Records contained in a dataset:
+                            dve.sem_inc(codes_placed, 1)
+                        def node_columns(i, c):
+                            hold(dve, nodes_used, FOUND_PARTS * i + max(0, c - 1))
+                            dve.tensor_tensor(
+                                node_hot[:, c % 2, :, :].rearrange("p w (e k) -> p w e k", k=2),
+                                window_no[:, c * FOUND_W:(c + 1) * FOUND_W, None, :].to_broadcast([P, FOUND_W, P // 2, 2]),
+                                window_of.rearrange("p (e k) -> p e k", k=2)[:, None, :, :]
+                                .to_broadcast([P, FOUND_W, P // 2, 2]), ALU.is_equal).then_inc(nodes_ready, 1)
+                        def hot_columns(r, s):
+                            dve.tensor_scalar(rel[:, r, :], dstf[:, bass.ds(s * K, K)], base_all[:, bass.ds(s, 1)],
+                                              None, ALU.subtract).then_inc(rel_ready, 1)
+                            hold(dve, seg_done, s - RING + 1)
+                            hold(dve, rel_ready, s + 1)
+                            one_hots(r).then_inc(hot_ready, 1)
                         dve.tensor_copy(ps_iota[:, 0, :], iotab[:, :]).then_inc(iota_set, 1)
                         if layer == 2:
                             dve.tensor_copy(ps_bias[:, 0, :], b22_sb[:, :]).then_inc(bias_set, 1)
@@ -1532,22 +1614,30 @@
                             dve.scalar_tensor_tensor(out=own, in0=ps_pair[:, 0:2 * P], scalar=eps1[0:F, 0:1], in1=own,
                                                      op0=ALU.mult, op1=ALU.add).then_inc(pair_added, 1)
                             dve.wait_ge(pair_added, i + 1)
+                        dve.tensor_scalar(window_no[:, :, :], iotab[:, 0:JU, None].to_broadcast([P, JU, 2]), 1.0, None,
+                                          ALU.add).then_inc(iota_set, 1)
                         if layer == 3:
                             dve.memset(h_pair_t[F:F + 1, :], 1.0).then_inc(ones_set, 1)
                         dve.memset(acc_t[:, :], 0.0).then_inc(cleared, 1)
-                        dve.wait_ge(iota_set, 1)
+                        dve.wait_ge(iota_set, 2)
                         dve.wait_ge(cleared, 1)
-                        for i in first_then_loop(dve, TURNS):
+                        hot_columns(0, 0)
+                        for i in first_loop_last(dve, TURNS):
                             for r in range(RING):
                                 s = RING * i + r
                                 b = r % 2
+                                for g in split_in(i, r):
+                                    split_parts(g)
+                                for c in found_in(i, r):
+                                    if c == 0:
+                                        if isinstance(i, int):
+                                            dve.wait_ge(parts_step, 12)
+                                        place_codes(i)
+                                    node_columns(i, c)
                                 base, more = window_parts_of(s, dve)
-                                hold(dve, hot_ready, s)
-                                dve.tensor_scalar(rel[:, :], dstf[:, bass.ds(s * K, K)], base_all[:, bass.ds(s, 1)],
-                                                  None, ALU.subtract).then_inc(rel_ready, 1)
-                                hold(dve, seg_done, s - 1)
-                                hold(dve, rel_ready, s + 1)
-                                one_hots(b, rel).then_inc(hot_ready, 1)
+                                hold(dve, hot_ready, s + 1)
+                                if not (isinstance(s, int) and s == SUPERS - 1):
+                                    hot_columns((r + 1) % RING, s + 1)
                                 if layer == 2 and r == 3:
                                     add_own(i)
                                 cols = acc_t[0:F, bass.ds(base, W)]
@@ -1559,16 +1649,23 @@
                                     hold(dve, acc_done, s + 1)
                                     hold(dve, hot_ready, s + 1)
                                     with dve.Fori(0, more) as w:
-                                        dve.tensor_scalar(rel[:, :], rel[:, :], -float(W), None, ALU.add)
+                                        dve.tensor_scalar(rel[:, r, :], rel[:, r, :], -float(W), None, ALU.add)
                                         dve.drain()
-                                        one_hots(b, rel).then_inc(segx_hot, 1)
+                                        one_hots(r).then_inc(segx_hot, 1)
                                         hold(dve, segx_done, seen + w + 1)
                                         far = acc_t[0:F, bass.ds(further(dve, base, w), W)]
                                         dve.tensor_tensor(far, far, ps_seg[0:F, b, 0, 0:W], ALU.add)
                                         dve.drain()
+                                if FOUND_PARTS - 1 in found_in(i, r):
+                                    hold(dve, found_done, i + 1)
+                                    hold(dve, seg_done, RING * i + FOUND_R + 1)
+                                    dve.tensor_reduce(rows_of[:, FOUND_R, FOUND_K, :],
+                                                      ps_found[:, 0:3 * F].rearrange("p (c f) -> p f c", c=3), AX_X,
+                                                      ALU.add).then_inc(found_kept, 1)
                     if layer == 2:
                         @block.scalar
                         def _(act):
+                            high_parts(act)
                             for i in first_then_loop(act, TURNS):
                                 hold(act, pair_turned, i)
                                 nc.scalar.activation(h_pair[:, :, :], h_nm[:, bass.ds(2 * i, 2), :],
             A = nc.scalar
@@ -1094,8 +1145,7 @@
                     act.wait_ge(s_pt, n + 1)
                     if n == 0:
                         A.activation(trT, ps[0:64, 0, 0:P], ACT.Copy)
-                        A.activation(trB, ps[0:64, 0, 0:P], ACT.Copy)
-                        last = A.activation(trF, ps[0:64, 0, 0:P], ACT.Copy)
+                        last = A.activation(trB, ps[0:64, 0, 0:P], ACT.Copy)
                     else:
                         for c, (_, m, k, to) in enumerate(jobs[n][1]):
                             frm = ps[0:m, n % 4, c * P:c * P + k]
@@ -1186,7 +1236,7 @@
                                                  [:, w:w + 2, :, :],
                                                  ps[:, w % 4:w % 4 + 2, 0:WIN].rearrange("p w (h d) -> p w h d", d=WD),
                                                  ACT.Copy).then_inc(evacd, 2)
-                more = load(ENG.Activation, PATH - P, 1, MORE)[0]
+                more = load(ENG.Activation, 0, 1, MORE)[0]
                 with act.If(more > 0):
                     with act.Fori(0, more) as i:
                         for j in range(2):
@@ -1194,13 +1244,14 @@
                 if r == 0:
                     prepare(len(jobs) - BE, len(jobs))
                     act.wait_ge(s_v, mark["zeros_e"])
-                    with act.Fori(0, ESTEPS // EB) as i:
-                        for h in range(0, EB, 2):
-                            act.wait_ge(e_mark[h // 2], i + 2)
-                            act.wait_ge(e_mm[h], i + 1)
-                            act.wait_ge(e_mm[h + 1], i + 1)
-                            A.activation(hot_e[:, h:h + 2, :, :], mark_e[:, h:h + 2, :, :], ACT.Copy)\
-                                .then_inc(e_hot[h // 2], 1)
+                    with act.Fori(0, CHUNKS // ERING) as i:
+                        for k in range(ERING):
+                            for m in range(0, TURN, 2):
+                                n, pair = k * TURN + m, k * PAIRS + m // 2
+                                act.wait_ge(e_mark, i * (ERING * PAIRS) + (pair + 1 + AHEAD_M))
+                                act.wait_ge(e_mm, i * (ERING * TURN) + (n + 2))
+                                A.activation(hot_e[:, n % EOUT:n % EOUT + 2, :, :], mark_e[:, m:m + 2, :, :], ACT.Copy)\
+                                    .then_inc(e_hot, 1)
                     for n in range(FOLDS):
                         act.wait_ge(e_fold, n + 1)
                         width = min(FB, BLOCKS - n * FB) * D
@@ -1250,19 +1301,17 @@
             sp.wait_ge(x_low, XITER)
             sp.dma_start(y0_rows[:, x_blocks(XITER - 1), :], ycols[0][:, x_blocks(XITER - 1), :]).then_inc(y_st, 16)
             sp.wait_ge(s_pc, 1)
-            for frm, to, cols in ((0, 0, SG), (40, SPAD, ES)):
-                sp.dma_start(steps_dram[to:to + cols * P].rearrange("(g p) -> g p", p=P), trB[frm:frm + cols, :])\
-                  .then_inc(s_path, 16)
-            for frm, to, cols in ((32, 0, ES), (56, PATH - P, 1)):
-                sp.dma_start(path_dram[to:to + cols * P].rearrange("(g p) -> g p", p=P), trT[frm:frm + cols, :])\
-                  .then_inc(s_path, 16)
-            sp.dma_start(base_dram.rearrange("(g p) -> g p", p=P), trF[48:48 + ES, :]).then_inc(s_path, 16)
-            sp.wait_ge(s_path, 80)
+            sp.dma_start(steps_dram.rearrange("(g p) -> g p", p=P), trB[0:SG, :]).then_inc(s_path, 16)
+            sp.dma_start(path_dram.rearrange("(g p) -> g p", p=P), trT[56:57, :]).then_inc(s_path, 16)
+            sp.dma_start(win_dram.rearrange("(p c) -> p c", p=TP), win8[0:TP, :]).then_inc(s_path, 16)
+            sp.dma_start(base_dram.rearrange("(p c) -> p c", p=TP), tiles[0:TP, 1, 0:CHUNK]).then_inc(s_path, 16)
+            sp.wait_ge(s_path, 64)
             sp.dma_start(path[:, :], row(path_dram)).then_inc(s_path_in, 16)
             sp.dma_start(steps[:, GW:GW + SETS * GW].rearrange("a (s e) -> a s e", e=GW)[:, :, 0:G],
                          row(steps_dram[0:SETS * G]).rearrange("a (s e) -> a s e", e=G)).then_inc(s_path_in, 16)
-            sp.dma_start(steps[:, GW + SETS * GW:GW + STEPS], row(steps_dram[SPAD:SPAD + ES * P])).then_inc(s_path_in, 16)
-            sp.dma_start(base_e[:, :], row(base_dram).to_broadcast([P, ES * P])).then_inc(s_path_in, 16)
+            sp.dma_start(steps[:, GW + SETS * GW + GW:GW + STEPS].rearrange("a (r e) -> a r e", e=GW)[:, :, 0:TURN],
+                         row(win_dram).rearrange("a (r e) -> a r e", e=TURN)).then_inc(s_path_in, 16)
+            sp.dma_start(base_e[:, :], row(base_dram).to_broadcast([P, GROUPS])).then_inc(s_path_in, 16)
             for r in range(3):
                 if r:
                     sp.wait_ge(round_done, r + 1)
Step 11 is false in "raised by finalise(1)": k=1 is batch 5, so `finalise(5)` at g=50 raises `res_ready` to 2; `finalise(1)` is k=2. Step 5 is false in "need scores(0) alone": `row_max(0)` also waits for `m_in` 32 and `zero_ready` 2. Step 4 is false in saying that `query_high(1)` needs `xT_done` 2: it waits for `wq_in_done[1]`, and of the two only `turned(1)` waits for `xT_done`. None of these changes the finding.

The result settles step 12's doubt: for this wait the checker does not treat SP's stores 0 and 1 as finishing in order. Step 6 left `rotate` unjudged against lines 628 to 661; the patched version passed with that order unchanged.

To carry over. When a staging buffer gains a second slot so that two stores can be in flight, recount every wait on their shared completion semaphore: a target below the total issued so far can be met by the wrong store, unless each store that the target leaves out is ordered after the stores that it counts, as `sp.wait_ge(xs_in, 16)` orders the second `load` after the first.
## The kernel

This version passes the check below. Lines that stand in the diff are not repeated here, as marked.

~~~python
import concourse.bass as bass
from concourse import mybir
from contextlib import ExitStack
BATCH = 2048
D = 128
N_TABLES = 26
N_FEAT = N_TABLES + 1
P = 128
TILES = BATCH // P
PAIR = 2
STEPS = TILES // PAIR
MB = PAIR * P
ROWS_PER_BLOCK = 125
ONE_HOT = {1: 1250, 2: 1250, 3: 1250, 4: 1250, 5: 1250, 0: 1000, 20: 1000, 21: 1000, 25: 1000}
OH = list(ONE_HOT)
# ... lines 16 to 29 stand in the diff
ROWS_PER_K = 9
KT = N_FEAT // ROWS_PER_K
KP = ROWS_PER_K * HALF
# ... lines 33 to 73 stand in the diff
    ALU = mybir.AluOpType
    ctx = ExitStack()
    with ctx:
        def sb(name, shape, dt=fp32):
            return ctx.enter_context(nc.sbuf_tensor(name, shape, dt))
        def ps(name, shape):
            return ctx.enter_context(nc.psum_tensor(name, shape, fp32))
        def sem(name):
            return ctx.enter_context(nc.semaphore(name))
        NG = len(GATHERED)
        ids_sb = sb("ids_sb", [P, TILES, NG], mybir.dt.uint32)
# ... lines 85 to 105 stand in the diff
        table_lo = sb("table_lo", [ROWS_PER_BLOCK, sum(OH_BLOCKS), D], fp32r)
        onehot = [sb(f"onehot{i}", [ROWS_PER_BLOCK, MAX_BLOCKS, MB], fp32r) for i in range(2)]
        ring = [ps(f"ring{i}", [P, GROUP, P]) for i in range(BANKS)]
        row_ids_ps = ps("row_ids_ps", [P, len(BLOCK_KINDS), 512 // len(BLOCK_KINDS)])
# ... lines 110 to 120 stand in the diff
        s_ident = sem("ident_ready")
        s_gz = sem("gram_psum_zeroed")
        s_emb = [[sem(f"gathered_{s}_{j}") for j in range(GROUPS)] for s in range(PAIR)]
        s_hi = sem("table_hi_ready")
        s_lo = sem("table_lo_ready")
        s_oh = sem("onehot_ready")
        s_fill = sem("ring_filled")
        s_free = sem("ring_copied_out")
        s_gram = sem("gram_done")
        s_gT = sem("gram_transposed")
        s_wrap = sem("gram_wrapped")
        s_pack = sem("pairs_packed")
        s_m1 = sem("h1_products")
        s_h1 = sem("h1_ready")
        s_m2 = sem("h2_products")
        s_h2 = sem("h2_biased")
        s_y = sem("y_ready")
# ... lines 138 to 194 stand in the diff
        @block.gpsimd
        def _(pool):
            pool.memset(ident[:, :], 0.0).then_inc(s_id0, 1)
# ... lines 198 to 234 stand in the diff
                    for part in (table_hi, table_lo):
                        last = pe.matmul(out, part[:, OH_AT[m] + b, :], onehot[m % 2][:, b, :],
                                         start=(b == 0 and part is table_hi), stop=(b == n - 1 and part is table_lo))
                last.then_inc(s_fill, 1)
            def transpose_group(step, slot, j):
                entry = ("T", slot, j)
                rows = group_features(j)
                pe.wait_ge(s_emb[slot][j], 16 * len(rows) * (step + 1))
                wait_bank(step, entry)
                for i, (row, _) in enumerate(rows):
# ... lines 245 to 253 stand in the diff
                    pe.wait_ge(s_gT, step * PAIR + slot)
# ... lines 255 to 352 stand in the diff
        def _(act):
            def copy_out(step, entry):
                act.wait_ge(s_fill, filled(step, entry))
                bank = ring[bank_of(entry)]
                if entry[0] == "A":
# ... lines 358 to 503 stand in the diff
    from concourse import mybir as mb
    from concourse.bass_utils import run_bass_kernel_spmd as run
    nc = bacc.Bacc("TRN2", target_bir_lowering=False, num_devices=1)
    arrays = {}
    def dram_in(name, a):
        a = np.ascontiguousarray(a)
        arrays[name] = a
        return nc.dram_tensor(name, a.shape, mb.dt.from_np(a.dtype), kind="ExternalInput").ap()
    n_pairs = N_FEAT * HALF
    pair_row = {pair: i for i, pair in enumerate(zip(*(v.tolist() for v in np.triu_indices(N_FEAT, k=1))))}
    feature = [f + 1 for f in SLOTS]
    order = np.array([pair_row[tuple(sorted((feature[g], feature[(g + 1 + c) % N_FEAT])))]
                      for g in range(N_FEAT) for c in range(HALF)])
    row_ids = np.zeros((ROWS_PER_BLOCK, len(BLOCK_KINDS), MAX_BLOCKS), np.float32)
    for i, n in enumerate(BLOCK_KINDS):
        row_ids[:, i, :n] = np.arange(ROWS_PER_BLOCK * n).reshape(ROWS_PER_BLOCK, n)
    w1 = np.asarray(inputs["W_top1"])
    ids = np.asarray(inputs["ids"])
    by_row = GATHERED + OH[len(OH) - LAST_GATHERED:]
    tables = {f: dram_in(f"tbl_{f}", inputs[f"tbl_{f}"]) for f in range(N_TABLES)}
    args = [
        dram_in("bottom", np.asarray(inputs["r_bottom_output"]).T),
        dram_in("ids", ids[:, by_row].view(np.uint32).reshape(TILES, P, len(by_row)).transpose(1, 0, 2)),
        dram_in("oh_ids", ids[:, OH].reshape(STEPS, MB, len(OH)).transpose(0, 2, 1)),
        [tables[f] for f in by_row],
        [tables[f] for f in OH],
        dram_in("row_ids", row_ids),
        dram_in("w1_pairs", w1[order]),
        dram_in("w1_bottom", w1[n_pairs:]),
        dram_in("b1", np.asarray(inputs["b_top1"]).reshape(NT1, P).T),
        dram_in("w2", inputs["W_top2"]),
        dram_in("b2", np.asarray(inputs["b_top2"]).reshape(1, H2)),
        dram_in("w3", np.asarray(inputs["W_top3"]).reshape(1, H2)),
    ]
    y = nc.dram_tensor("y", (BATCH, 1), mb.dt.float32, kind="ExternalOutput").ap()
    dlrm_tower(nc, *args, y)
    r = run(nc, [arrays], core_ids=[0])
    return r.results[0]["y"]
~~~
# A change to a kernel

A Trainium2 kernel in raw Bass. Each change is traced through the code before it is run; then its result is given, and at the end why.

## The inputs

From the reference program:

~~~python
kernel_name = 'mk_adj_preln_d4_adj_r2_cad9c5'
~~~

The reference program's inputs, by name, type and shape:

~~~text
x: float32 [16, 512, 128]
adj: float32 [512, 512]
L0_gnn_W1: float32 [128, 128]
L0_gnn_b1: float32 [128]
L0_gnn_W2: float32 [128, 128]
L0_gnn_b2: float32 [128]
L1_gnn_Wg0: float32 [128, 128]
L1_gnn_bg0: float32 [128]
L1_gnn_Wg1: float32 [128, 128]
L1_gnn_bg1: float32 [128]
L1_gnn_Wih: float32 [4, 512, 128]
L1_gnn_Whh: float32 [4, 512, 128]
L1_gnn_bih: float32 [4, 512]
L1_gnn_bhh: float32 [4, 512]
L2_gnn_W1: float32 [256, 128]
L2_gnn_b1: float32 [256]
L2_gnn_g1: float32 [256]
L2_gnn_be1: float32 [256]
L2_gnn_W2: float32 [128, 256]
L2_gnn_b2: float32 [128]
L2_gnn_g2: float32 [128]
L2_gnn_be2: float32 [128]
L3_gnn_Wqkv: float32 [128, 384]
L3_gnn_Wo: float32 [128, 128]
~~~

Work request: The lines of the records that contain the string "isinstance" should be located and copied.

Your response:
+                                        if isinstance(i, int):
+                                if not (isinstance(s, int) and s == SUPERS - 1):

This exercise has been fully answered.